A stretch of the entries below is to be set down exactly, running from the line with "p], KC).then_inc(b_rcT, 1)" through the line with "### A second try, on top of the first", both included, and no other line.

## DATA SUPPLIED
****************

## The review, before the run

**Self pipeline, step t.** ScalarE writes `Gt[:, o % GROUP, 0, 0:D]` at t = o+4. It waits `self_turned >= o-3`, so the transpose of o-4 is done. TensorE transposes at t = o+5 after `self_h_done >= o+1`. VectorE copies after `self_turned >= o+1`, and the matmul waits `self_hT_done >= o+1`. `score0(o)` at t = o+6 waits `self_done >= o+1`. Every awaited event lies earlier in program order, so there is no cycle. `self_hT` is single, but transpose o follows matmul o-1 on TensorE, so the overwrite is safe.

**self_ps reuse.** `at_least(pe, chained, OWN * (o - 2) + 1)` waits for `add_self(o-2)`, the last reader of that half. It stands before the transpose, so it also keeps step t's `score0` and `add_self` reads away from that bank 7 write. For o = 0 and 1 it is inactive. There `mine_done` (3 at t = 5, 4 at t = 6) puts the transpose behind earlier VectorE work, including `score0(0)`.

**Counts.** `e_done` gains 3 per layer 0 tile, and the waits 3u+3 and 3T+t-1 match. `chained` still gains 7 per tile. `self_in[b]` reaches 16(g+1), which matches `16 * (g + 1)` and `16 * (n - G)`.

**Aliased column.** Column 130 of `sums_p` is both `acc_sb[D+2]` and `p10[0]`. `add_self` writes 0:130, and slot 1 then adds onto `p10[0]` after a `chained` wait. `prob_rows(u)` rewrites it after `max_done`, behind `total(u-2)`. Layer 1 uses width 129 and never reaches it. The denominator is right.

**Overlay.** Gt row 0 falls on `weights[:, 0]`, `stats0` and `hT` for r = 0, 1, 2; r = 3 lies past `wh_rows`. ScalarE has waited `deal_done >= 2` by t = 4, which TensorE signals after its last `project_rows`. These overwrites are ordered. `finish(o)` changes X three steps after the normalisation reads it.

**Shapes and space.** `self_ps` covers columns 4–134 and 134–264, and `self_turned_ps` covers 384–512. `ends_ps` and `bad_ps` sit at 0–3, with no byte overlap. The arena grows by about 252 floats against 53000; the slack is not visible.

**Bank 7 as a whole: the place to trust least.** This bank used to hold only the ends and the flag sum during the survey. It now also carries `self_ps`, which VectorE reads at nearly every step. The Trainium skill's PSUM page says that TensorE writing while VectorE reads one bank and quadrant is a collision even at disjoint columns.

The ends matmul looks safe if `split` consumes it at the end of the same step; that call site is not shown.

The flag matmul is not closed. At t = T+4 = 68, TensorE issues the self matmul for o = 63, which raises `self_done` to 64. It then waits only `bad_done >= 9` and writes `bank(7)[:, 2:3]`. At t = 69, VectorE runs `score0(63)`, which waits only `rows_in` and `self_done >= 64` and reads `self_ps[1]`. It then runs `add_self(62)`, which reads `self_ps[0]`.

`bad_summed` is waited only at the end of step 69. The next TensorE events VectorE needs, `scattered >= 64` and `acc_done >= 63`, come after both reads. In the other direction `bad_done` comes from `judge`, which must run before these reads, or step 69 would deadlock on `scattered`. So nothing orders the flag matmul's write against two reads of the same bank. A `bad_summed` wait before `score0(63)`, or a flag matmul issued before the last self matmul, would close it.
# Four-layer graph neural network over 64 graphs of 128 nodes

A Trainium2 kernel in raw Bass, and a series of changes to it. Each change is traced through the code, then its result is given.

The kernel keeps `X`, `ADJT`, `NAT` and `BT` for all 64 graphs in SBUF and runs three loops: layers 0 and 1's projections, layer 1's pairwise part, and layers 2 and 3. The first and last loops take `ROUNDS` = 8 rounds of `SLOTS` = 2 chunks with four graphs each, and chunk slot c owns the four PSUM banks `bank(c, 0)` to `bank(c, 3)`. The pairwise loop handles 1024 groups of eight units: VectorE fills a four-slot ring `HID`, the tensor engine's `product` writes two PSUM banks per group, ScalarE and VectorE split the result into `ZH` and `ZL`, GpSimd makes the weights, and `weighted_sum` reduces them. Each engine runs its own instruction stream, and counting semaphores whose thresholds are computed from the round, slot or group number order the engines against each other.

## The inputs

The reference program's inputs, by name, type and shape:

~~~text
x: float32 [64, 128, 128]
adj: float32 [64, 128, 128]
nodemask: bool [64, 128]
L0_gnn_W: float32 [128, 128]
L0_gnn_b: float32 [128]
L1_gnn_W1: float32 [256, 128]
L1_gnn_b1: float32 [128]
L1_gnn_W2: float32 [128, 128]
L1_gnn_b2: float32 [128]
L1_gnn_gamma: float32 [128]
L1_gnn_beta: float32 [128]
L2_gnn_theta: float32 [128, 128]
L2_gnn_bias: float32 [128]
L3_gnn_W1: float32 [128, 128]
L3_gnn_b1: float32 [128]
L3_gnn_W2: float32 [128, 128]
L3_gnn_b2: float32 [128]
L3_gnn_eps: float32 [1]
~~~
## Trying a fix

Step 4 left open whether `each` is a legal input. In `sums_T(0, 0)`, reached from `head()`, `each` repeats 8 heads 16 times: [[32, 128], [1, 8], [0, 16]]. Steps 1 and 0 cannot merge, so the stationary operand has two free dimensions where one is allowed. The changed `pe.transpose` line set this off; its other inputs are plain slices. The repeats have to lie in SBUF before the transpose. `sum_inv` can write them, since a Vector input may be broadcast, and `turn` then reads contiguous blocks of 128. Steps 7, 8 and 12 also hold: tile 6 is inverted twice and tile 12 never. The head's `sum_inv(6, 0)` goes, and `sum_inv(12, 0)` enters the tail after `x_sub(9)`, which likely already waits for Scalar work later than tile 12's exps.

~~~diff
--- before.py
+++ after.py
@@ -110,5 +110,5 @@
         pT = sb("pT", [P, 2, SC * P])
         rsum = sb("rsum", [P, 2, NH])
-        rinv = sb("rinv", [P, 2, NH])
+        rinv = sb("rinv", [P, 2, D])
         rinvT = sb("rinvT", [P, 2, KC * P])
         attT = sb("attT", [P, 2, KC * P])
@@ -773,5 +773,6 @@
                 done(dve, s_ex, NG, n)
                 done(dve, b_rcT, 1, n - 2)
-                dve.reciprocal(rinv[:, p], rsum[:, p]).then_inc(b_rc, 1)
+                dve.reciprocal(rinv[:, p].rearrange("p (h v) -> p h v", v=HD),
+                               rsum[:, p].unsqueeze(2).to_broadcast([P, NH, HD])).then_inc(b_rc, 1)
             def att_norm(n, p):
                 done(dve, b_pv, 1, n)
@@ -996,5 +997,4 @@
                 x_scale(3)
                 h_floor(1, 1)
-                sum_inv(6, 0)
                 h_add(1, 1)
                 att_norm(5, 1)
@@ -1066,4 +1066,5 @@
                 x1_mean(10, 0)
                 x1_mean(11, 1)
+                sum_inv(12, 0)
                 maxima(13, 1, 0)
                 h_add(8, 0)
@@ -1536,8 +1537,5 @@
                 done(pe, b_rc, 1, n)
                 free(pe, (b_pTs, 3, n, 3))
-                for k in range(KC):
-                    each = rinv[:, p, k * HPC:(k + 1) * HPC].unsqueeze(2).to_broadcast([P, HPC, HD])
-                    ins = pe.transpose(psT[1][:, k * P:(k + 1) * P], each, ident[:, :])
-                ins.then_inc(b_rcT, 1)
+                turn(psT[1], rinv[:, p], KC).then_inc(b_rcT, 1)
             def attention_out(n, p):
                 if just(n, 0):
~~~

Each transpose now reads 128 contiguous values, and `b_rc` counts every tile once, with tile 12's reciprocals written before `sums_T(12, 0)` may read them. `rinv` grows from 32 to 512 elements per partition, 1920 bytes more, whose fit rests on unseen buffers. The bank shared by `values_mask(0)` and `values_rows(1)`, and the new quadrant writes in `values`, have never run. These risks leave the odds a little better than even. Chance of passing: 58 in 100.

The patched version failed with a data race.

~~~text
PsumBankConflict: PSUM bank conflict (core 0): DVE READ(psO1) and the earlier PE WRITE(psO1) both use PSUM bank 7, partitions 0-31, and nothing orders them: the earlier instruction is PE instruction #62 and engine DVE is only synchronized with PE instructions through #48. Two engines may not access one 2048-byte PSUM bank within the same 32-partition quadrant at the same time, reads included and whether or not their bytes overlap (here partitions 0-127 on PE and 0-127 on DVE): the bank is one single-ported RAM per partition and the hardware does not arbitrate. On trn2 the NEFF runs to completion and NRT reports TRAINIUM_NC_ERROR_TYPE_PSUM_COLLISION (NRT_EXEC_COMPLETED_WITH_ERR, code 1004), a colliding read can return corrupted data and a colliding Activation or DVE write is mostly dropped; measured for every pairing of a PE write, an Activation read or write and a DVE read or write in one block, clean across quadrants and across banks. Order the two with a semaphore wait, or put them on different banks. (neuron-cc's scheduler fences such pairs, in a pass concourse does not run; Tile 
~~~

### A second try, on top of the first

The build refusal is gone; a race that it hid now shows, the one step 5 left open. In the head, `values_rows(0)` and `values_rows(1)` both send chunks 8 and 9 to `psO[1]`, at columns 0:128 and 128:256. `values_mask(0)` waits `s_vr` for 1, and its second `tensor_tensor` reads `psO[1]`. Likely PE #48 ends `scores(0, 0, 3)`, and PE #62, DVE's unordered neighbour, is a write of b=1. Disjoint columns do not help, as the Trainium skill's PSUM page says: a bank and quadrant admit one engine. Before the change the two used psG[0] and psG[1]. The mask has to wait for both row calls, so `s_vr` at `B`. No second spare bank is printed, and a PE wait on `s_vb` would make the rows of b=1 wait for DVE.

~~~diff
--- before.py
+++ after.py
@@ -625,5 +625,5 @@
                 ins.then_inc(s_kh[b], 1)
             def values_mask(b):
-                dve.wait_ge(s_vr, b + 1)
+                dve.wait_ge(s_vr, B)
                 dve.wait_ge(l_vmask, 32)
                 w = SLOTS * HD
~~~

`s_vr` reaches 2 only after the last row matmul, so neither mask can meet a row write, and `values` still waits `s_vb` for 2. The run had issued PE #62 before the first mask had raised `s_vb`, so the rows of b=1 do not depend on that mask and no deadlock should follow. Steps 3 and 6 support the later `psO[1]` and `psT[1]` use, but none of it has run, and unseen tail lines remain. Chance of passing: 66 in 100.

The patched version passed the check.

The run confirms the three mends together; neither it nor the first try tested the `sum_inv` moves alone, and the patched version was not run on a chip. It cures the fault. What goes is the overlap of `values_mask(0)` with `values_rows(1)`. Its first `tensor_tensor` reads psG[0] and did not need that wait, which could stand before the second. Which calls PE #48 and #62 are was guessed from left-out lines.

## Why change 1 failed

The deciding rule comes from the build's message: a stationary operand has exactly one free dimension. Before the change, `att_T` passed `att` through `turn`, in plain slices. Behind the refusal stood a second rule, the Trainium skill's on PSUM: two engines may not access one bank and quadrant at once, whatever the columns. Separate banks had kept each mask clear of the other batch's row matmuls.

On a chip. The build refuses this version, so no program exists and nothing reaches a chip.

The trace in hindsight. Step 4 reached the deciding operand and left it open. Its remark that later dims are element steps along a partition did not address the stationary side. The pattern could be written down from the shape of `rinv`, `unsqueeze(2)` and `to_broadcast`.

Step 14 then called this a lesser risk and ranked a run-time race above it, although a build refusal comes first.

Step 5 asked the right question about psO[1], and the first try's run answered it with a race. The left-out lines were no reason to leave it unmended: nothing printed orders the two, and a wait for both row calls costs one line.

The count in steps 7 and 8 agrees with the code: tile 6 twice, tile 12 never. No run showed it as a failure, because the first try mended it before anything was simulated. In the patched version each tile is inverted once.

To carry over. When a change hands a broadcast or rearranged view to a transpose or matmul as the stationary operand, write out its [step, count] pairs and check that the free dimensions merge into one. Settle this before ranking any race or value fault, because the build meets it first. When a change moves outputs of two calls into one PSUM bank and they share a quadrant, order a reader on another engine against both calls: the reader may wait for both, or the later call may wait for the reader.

****************

## RESPONSE AREA
+                turn(psT[1], rinv[:, p], KC).then_inc(b_rcT, 1)
             def attention_out(n, p):
                 if just(n, 0):
~~~

Each transpose now reads 128 contiguous values, and `b_rc` counts every tile once, with tile 12's reciprocals written before `sums_T(12, 0)` may read them. `rinv` grows from 32 to 512 elements per partition, 1920 bytes more, whose fit rests on unseen buffers. The bank shared by `values_mask(0)` and `values_rows(1)`, and the new quadrant writes in `values`, have never run. These risks leave the odds a little better than even. Chance of passing: 58 in 100.

The patched version failed with a data race.

~~~text
PsumBankConflict: PSUM bank conflict (core 0): DVE READ(psO1) and the earlier PE WRITE(psO1) both use PSUM bank 7, partitions 0-31, and nothing orders them: the earlier instruction is PE instruction #62 and engine DVE is only synchronized with PE instructions through #48. Two engines may not access one 2048-byte PSUM bank within the same 32-partition quadrant at the same time, reads included and whether or not their bytes overlap (here partitions 0-127 on PE and 0-127 on DVE): the bank is one single-ported RAM per partition and the hardware does not arbitrate. On trn2 the NEFF runs to completion and NRT reports TRAINIUM_NC_ERROR_TYPE_PSUM_COLLISION (NRT_EXEC_COMPLETED_WITH_ERR, code 1004), a colliding read can return corrupted data and a colliding Activation or DVE write is mostly dropped; measured for every pairing of a PE write, an Activation read or write and a DVE read or write in one block, clean across quadrants and across banks. Order the two with a semaphore wait, or put them on different banks. (neuron-cc's scheduler fences such pairs, in a pass concourse does not run; Tile 
~~~

### A second try, on top of the first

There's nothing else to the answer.